START DATA SHOWN

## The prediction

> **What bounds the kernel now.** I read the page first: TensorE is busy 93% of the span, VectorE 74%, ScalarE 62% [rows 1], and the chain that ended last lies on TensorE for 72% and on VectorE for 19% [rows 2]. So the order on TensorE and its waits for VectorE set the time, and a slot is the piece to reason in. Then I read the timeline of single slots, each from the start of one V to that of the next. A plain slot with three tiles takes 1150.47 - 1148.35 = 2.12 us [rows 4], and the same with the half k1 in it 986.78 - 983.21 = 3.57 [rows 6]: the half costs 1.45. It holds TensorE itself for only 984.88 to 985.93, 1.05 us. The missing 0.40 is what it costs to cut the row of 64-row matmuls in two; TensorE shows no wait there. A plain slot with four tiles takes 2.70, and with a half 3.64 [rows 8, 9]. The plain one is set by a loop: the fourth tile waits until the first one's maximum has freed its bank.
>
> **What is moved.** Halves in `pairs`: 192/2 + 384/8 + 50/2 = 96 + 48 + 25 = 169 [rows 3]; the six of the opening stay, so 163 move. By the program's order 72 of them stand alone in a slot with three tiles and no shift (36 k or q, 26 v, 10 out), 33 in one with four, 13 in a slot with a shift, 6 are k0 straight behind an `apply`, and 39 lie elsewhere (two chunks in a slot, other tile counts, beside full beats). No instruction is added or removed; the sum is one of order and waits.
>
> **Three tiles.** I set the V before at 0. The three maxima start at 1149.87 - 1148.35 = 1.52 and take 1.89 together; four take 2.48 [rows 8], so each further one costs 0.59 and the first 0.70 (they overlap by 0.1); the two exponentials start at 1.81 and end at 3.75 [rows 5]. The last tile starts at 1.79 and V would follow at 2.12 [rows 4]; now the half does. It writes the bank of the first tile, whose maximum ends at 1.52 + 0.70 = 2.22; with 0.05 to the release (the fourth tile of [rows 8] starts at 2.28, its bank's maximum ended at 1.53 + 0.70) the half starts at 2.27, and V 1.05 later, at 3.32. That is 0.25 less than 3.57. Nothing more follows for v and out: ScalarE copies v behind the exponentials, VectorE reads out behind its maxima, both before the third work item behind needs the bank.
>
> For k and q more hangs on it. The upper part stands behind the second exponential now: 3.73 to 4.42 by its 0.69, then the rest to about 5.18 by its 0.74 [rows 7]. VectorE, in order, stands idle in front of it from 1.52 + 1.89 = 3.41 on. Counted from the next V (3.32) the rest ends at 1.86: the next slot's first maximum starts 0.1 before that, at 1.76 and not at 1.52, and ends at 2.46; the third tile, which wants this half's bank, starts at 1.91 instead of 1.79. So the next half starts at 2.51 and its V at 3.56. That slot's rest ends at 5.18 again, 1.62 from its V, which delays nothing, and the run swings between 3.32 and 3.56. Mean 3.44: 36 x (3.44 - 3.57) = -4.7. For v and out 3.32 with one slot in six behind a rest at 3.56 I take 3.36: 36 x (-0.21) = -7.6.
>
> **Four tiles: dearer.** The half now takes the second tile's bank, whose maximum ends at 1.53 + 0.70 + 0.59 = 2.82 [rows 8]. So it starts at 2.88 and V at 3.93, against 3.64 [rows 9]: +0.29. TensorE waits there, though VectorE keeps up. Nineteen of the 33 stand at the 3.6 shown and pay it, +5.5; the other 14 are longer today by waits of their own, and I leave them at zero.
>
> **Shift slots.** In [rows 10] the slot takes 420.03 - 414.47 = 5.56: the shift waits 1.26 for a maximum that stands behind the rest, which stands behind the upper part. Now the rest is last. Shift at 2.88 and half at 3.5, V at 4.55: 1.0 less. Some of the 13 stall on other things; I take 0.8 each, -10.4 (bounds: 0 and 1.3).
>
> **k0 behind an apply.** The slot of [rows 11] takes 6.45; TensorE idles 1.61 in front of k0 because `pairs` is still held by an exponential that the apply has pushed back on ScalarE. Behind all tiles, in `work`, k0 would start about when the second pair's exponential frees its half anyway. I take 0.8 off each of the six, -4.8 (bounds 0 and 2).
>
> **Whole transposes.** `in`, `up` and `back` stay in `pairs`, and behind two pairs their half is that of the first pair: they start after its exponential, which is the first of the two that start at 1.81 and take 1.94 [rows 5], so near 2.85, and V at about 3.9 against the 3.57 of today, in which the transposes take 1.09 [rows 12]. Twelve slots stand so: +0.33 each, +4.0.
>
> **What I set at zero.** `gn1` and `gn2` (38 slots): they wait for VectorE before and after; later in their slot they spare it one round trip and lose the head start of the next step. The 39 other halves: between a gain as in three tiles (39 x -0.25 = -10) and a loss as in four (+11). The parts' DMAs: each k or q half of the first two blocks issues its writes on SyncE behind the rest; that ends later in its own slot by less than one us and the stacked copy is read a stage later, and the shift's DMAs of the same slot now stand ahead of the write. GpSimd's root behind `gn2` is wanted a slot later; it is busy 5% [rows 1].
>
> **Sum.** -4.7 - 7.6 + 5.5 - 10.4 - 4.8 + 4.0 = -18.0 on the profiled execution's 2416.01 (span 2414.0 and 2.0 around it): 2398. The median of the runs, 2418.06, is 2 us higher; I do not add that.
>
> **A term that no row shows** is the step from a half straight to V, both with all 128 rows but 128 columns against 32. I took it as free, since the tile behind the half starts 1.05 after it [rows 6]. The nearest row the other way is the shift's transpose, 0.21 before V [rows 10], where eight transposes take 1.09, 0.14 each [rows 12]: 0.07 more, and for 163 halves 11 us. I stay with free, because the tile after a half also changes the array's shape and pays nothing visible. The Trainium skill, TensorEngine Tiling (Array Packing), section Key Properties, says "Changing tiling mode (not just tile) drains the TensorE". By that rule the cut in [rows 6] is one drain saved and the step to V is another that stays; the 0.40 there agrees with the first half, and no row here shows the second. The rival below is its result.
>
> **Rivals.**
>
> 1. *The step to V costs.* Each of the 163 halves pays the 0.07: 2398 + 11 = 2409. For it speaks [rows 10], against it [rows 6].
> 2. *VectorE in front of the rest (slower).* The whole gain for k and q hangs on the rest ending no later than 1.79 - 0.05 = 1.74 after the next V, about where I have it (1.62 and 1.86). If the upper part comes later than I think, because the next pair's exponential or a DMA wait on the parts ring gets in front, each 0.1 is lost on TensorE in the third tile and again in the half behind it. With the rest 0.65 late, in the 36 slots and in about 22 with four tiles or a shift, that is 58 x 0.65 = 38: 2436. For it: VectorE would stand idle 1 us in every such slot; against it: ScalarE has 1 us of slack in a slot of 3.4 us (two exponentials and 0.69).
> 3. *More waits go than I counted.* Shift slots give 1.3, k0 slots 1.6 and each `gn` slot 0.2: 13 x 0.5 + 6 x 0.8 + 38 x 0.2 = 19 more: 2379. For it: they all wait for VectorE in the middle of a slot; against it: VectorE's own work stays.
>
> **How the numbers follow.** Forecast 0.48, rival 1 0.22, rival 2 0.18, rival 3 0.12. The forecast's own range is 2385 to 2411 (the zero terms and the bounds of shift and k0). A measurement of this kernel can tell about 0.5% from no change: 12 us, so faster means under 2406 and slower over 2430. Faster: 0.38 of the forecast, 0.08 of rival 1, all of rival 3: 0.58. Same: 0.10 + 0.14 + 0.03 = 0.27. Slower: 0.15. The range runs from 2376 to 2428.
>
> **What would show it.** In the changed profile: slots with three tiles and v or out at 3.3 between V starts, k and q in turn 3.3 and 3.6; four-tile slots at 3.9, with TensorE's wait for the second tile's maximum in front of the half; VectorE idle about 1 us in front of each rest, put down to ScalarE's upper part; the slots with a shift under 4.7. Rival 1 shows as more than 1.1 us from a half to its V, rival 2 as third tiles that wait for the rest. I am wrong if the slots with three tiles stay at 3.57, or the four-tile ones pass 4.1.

END DATA SHOWN

• WHAT TO WORK ON
Give back every entry, unchanged in any way.

• EXERCISE RESPONSE
## The prediction

> **What bounds the kernel now.** I read the page first: TensorE is busy 93% of the span, VectorE 74%, ScalarE 62% [rows 1], and the chain that ended last lies on TensorE for 72% and on VectorE for 19% [rows 2]. So the order on TensorE and its waits for VectorE set the time, and a slot is the piece to reason in. Then I read the timeline of single slots, each from the start of one V to that of the next. A plain slot with three tiles takes 1150.47 - 1148.35 = 2.12 us [rows 4], and the same with the half k1 in it 986.78 - 983.21 = 3.57 [rows 6]: the half costs 1.45. It holds TensorE itself for only 984.88 to 985.93, 1.05 us. The missing 0.40 is what it costs to cut the row of 64-row matmuls in two; TensorE shows no wait there. A plain slot with four tiles takes 2.70, and with a half 3.64 [rows 8, 9]. The plain one is set by a loop: the fourth tile waits until the first one's maximum has freed its bank.
>
> **What is moved.** Halves in `pairs`: 192/2 + 384/8 + 50/2 = 96 + 48 + 25 = 169 [rows 3]; the six of the opening stay, so 163 move. By the program's order 72 of them stand alone in a slot with three tiles and no shift (36 k or q, 26 v, 10 out), 33 in one with four, 13 in a slot with a shift, 6 are k0 straight behind an `apply`, and 39 lie elsewhere (two chunks in a slot, other tile counts, beside full beats). No instruction is added or removed; the sum is one of order and waits.
>
> **Three tiles.** I set the V before at 0. The three maxima start at 1149.87 - 1148.35 = 1.52 and take 1.89 together; four take 2.48 [rows 8], so each further one costs 0.59 and the first 0.70 (they overlap by 0.1); the two exponentials start at 1.81 and end at 3.75 [rows 5]. The last tile starts at 1.79 and V would follow at 2.12 [rows 4]; now the half does. It writes the bank of the first tile, whose maximum ends at 1.52 + 0.70 = 2.22; with 0.05 to the release (the fourth tile of [rows 8] starts at 2.28, its bank's maximum ended at 1.53 + 0.70) the half starts at 2.27, and V 1.05 later, at 3.32. That is 0.25 less than 3.57. Nothing more follows for v and out: ScalarE copies v behind the exponentials, VectorE reads out behind its maxima, both before the third work item behind needs the bank.
>
> For k and q more hangs on it. The upper part stands behind the second exponential now: 3.73 to 4.42 by its 0.69, then the rest to about 5.18 by its 0.74 [rows 7]. VectorE, in order, stands idle in front of it from 1.52 + 1.89 = 3.41 on. Counted from the next V (3.32) the rest ends at 1.86: the next slot's first maximum starts 0.1 before that, at 1.76 and not at 1.52, and ends at 2.46; the third tile, which wants this half's bank, starts at 1.91 instead of 1.79. So the next half starts at 2.51 and its V at 3.56. That slot's rest ends at 5.18 again, 1.62 from its V, which delays nothing, and the run swings between 3.32 and 3.56. Mean 3.44: 36 x (3.44 - 3.57) = -4.7. For v and out 3.32 with one slot in six behind a rest at 3.56 I take 3.36: 36 x (-0.21) = -7.6.
>
> **Four tiles: dearer.** The half now takes the second tile's bank, whose maximum ends at 1.53 + 0.70 + 0.59 = 2.82 [rows 8]. So it starts at 2.88 and V at 3.93, against 3.64 [rows 9]: +0.29. TensorE waits there, though VectorE keeps up. Nineteen of the 33 stand at the 3.6 shown and pay it, +5.5; the other 14 are longer today by waits of their own, and I leave them at zero.
>
> **Shift slots.** In [rows 10] the slot takes 420.03 - 414.47 = 5.56: the shift waits 1.26 for a maximum that stands behind the rest, which stands behind the upper part. Now the rest is last. Shift at 2.88 and half at 3.5, V at 4.55: 1.0 less. Some of the 13 stall on other things; I take 0.8 each, -10.4 (bounds: 0 and 1.3).
>
> **k0 behind an apply.** The slot of [rows 11] takes 6.45; TensorE idles 1.61 in front of k0 because `pairs` is still held by an exponential that the apply has pushed back on ScalarE. Behind all tiles, in `work`, k0 would start about when the second pair's exponential frees its half anyway. I take 0.8 off each of the six, -4.8 (bounds 0 and 2).
>
> **Whole transposes.** `in`, `up` and `back` stay in `pairs`, and behind two pairs their half is that of the first pair: they start after its exponential, which is the first of the two that start at 1.81 and take 1.94 [rows 5], so near 2.85, and V at about 3.9 against the 3.57 of today, in which the transposes take 1.09 [rows 12]. Twelve slots stand so: +0.33 each, +4.0.
>
> **What I set at zero.** `gn1` and `gn2` (38 slots): they wait for VectorE before and after; later in their slot they spare it one round trip and lose the head start of the next step. The 39 other halves: between a gain as in three tiles (39 x -0.25 = -10) and a loss as in four (+11). The parts' DMAs: each k or q half of the first two blocks issues its writes on SyncE behind the rest; that ends later in its own slot by less than one us and the stacked copy is read a stage later, and the shift's DMAs of the same slot now stand ahead of the write. GpSimd's root behind `gn2` is wanted a slot later; it is busy 5% [rows 1].
>
> **Sum.** -4.7 - 7.6 + 5.5 - 10.4 - 4.8 + 4.0 = -18.0 on the profiled execution's 2416.01 (span 2414.0 and 2.0 around it): 2398. The median of the runs, 2418.06, is 2 us higher; I do not add that.
>
> **A term that no row shows** is the step from a half straight to V, both with all 128 rows but 128 columns against 32. I took it as free, since the tile behind the half starts 1.05 after it [rows 6]. The nearest row the other way is the shift's transpose, 0.21 before V [rows 10], where eight transposes take 1.09, 0.14 each [rows 12]: 0.07 more, and for 163 halves 11 us. I stay with free, because the tile after a half also changes the array's shape and pays nothing visible. The Trainium skill, TensorEngine Tiling (Array Packing), section Key Properties, says "Changing tiling mode (not just tile) drains the TensorE". By that rule the cut in [rows 6] is one drain saved and the step to V is another that stays; the 0.40 there agrees with the first half, and no row here shows the second. The rival below is its result.
>
> **Rivals.**
>
> 1. *The step to V costs.* Each of the 163 halves pays the 0.07: 2398 + 11 = 2409. For it speaks [rows 10], against it [rows 6].
> 2. *VectorE in front of the rest (slower).* The whole gain for k and q hangs on the rest ending no later than 1.79 - 0.05 = 1.74 after the next V, about where I have it (1.62 and 1.86). If the upper part comes later than I think, because the next pair's exponential or a DMA wait on the parts ring gets in front, each 0.1 is lost on TensorE in the third tile and again in the half behind it. With the rest 0.65 late, in the 36 slots and in about 22 with four tiles or a shift, that is 58 x 0.65 = 38: 2436. For it: VectorE would stand idle 1 us in every such slot; against it: ScalarE has 1 us of slack in a slot of 3.4 us (two exponentials and 0.69).
> 3. *More waits go than I counted.* Shift slots give 1.3, k0 slots 1.6 and each `gn` slot 0.2: 13 x 0.5 + 6 x 0.8 + 38 x 0.2 = 19 more: 2379. For it: they all wait for VectorE in the middle of a slot; against it: VectorE's own work stays.
>
> **How the numbers follow.** Forecast 0.48, rival 1 0.22, rival 2 0.18, rival 3 0.12. The forecast's own range is 2385 to 2411 (the zero terms and the bounds of shift and k0). A measurement of this kernel can tell about 0.5% from no change: 12 us, so faster means under 2406 and slower over 2430. Faster: 0.38 of the forecast, 0.08 of rival 1, all of rival 3: 0.58. Same: 0.10 + 0.14 + 0.03 = 0.27. Slower: 0.15. The range runs from 2376 to 2428.
>
> **What would show it.** In the changed profile: slots with three tiles and v or out at 3.3 between V starts, k and q in turn 3.3 and 3.6; four-tile slots at 3.9, with TensorE's wait for the second tile's maximum in front of the half; VectorE idle about 1 us in front of each rest, put down to ScalarE's upper part; the slots with a shift under 4.7. Rival 1 shows as more than 1.1 us from a half to its V, rival 2 as third tiles that wait for the rest. I am wrong if the slots with three tiles stay at 3.57, or the four-tile ones pass 4.1.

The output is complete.